Core Concepts: Splitting and Merging for Parallelism
Many modern data structure libraries provide "parallel" collections that bundle an execution model (like a thread pool) with the data structure itself. While convenient, this approach tightly couples data and execution, limiting flexibility.
Bifurcan takes a different approach by separating these concerns. It provides the fundamental tools for parallelism—efficient splitting and merging—but leaves the execution model up to you.
The split()
Method
Every Bifurcan collection implements the split(k)

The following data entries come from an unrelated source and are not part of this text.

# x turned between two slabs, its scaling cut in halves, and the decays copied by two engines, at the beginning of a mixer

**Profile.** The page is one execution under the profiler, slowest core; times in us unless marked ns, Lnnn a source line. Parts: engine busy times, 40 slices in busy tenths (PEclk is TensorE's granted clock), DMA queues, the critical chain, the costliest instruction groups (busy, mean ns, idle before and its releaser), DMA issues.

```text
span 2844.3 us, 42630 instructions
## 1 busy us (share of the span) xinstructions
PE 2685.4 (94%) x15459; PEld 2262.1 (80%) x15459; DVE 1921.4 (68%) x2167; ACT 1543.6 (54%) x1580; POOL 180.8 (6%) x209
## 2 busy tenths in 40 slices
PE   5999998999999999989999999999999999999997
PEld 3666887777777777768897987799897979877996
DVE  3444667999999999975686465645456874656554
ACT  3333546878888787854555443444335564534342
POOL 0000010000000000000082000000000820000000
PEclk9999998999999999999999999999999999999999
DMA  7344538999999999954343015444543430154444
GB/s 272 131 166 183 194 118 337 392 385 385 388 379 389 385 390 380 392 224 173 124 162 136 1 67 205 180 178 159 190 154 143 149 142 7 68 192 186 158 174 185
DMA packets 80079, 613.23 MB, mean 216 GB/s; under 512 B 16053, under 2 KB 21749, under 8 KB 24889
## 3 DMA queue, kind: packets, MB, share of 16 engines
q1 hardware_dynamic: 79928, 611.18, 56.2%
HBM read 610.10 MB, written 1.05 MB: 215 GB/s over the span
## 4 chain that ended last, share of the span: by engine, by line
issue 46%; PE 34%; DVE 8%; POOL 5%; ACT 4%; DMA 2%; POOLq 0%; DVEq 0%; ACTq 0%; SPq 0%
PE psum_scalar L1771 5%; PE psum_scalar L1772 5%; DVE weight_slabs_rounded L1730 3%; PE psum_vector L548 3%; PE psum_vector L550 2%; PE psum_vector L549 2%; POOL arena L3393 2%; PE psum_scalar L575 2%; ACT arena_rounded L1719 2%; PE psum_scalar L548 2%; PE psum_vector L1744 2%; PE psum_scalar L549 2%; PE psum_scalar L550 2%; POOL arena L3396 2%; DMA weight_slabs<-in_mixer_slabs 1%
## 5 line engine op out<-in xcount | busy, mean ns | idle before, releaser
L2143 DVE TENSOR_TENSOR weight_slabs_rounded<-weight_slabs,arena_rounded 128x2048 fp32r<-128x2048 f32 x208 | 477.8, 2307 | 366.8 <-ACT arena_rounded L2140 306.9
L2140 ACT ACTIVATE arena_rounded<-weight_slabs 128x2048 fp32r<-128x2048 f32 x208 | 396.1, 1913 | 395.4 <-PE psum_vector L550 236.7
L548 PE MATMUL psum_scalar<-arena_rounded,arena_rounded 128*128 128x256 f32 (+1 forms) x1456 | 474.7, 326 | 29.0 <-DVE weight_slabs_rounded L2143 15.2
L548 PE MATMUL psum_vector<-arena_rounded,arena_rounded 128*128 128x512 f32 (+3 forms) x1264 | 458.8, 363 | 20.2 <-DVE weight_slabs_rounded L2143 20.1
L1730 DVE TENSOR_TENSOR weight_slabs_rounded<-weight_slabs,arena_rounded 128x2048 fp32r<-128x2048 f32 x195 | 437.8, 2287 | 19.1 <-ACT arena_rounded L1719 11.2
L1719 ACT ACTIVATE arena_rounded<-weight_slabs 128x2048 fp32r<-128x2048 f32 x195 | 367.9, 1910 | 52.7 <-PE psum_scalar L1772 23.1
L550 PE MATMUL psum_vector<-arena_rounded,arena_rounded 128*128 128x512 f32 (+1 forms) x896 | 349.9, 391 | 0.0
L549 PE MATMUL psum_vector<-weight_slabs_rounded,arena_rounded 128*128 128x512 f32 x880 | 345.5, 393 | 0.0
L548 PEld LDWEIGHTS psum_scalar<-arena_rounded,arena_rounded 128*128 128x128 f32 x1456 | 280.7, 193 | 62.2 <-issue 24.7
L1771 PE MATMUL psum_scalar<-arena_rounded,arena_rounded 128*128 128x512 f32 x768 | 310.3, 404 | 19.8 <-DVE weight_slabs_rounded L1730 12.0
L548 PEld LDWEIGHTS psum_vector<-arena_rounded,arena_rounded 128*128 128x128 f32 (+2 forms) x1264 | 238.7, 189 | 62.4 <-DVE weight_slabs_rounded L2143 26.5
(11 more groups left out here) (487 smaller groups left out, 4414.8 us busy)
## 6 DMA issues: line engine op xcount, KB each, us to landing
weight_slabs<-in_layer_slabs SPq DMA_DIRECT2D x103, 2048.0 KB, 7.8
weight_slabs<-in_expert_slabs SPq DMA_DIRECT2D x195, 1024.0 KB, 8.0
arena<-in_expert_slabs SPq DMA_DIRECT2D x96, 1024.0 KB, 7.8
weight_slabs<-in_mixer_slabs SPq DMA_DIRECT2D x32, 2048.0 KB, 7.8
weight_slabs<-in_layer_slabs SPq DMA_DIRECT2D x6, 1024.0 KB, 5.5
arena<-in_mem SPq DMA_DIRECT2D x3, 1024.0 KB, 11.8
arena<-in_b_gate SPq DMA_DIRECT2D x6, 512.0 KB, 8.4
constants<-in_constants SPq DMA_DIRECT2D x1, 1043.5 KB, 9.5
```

method. This method breaks the collection into approximately k
smaller, independent sub-collections.
import io.lacuna.bifurcan.IList;
import io.lacuna.bifurcan.List;
// Create a large list
IList<Long> largeList = List.from(1_000_000, i -> i);
// Split it into roughly 8 parts for processing
IList<? extends IList<Long>> parts = largeList.split(8);
System.out.println("Number of parts: " + parts.size());
Because of Bifurcan's underlying data structures (like Relaxed Radix Balanced Trees for List
), this operation is extremely fast, often near-constant time.
Processing and Merging
Once a collection is split, you can process each part in parallel using any execution framework you choose (e.g., java.util.concurrent.ExecutorService
, Project Loom virtual threads, etc.).
After processing, the results can be efficiently recombined using methods like:
concat(IList)
for listsmerge(IMap, mergeFn)
,union(IMap)
,intersection(IMap)
, anddifference(IMap)
for mapsunion(ISet)
,intersection(ISet)
, anddifference(ISet)
for sets
Example Workflow
Here is a conceptual example of a parallel map-reduce operation using Bifurcan's tools:
import io.lacuna.bifurcan.*;
import java.util.concurrent.*;
import java.util.stream.Collectors;
// 1. Create a large data set
IMap<String, Long> data = new Map<String, Long>().linear();
for (long i = 0; i < 1_000_000; i++) {
data.put("key_" + i, i);
}
data = data.forked();
// 2. Split the data for parallel processing
IList<? extends IMap<String, Long>> parts = data.split(8);
ExecutorService executor = Executors.newFixedThreadPool(8);
// 3. Process each part in parallel (e.g., sum the values)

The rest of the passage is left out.